It really does. Stripped appliances are very much a thing. I don't believe many edge devices include graphics, GPUs.
Heck, the classic SunFire V100 was serial-only.
That's specialized devices/tools. A professional would know what to do with them, and why they are a better choice than a general-purpose computer. There's kind of a reason I just buy a router I can put DD-WRT or OpenWRT on, rather than spend my days learning the intricacies of ifconfig and turning a base FreeBSD install into a specialized machine that can do the same routing.
 
I like to alot 40GB dynamic sizing but it is your call here.
However, you should atleast use 20 GB to enjoy installing packages
It's actually your call on how you allocate hard disk space. I personally am not a fan of dynamic sizing in a VM, so I pre-allocate 64 GB for a VBox hard disk - and give it all to ZFS (the ZFS-on-Root option) when the FreeBSD installer comes calling.

FWIW, I give the whole disk to ZFS on bare metal, as well.
 
Home, yes. Public hotspot, no. Enterprise (workplace), no.
The examples are all in the link I pointed towards. Just copy/paste the right one. Home yes, Public hotspot, yes. Enterprise (+ RADIUS), yes. It also includes some specialist configs that Windows and Linux GUIs can't hope to support.
If I guess incorrectly, the prospect of being stuck without a plan B is too much.
Guessing the password? As mentioned plan B is the same regardless of if you use a GUI or a CLI. Or if you use Windows or FreeBSD. Don't guess, use the tool.
There's kind of a reason I just buy a router I can put DD-WRT or OpenWRT on, rather than spend my days learning the intricacies of ifconfig and turning a base FreeBSD install into a specialized machine that can do the same routing.
Thats what makes FreeBSD great, you can use it for routers where native GUIs would be unsuitable. DD-WRT and OpenWRT only exist because ifconfig and wpa_supplicant are so standardized and flexible.

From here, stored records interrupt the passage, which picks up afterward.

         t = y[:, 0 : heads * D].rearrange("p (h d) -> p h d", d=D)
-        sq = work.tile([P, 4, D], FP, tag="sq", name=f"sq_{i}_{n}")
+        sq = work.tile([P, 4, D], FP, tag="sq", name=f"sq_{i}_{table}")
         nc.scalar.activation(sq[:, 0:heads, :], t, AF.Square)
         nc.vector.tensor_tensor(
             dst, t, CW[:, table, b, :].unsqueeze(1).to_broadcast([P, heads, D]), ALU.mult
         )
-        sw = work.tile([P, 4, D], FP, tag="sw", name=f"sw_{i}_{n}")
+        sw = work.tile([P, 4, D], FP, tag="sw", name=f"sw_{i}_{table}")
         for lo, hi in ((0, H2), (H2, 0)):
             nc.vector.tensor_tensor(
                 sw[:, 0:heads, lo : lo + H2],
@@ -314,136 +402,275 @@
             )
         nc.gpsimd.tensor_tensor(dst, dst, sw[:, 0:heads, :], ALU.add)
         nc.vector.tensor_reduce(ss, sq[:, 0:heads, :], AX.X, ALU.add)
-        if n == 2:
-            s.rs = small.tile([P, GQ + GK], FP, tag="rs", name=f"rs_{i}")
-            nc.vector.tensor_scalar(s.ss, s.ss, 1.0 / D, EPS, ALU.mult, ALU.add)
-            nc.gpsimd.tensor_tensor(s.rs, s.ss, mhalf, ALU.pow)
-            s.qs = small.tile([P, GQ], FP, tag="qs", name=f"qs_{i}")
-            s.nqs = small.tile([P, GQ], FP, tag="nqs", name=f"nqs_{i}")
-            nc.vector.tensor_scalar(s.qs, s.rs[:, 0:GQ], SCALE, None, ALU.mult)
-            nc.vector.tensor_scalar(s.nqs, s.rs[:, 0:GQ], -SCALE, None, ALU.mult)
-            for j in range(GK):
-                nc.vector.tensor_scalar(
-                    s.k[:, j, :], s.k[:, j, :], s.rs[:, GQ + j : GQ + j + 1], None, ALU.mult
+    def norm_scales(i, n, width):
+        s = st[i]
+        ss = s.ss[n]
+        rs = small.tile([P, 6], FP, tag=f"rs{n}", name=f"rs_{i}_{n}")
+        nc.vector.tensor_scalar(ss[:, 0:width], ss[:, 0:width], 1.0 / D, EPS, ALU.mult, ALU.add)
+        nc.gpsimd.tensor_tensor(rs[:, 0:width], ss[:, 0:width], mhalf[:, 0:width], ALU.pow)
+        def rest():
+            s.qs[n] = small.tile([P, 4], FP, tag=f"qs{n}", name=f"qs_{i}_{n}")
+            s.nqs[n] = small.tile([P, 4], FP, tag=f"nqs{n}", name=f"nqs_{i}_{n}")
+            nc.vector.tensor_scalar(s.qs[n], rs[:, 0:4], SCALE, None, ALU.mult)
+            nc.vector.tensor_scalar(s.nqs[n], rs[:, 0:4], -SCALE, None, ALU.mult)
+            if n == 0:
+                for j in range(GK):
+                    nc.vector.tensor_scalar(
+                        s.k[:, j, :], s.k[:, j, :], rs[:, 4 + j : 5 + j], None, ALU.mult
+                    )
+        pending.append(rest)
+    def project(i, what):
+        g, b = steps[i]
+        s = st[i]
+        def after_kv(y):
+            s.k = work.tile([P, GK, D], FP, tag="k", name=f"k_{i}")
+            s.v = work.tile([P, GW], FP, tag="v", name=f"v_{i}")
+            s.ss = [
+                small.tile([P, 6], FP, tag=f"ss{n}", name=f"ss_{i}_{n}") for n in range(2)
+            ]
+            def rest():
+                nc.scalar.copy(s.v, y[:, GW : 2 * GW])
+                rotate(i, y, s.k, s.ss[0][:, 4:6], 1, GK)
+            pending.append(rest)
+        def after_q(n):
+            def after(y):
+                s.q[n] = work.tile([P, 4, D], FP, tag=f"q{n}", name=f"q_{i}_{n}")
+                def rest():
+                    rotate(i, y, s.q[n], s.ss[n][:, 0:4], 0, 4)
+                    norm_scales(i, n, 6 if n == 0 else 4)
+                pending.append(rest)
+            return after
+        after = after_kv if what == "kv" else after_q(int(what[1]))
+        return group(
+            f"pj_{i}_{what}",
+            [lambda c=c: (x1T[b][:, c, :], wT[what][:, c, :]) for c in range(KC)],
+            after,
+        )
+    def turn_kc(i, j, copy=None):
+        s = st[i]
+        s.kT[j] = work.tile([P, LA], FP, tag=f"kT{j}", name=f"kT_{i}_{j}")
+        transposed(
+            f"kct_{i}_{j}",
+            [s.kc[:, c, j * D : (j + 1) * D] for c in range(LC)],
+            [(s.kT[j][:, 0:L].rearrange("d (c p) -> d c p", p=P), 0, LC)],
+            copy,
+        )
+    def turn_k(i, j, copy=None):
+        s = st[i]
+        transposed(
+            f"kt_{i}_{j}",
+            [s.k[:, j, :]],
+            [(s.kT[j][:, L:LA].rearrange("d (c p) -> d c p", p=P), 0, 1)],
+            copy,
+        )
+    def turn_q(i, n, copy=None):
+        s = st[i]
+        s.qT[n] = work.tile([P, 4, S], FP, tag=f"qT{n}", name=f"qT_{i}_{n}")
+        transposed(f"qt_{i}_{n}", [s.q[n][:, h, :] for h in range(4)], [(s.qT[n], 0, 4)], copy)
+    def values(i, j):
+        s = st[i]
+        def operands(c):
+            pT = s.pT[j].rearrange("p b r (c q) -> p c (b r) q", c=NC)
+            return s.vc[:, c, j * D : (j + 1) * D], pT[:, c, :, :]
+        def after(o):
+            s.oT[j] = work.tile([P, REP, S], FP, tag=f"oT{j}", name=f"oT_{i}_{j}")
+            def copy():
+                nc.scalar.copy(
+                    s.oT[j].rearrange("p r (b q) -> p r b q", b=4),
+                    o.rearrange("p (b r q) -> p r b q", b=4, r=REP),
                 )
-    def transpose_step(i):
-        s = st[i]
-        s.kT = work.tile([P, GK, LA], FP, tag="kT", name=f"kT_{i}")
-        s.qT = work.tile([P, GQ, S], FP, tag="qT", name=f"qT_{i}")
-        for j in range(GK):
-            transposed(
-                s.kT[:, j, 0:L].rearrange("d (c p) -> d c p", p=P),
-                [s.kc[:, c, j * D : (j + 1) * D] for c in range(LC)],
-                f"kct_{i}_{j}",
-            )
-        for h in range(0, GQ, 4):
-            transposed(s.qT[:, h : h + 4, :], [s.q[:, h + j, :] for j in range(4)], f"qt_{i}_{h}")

That's why such things are often automated, like Xorg is. As I mentioned earlier, it would have been a dealbreaker for me if Xorg did not have auto-configuration on FreeBSD. Wifi is the same thing in that regard. It does need that same auto-configuration.
Xorg doesn't have auto-configuration (Xorg -configure is deprecated in favour of manual conf.d files). If you use less common hardware, you have to configure a fair amount of stuff. Particularly on older Intel chips (Intel 915 to Intel 945), a number of these config options relating to DRI are needed. Luckily the auto-detection of hardware (just like wpa_supplicant autodetects the hardware) has improved this last decade though.
 
The examples are all in the link I pointed towards. Just copy/paste the right one. Home yes, Public hotspot, yes. Enterprise (+ RADIUS), yes. It also includes some specialist configs that Windows and Linux GUIs can't hope to support.
Guessing the password? As mentioned plan B is the same regardless of if you use a GUI or a CLI. Or if you use Windows or FreeBSD. Don't guess, use the tool.
Wifi roaming is still a sore issue. And yeah, it does need to be resolved if there's to be any substance to the claim that FreeBSD is a general-purpose OS. How come wpa_supplicant shows details for the incorrect network? How come the switching doesn't happen correctly? Just recognizing that this is a dealbreaker for people new to FreeBSD - that will go a long way towards making FreeBSD a viable option that is not just for enthusiasts who know what they're doing.
Thats what makes FreeBSD great, you can use it for routers where native GUIs would be unsuitable. DD-WRT and OpenWRT only exist because ifconfig and wpa_supplicant are so standardized and flexible.
Both DD-WRT and OpenWRT give you the option to SSH in and use command-line there. Yeah, so does Cisco's iOS, but Cisco hardware is out of my budget. Having OpenWRT on a consumer router does make it comparable to stuff that runs iOS. The only real difference is that Cisco's enterprise-grade hardware is in fact much more powerful than anything available on the consumer market. Just try running security/snort on a consumer router, you'll fry the circuitry on it pretty quick.
 
Wifi roaming is still a sore issue. And yeah, it does need to be resolved if there's to be any substance to the claim that FreeBSD is a general-purpose OS. How come wpa_supplicant shows details for the incorrect network? How come the switching doesn't happen correctly?
Oh right. We have discussed that before. Limited drivers for your specific hardware is likely the answer. Have you tried other wifi cards?
To be fair I have an older Linksys device that is no longer supported full-stop by Windows (and RHEL >8). So I suppose FreeBSD's roaming wins by default for that specific hardware.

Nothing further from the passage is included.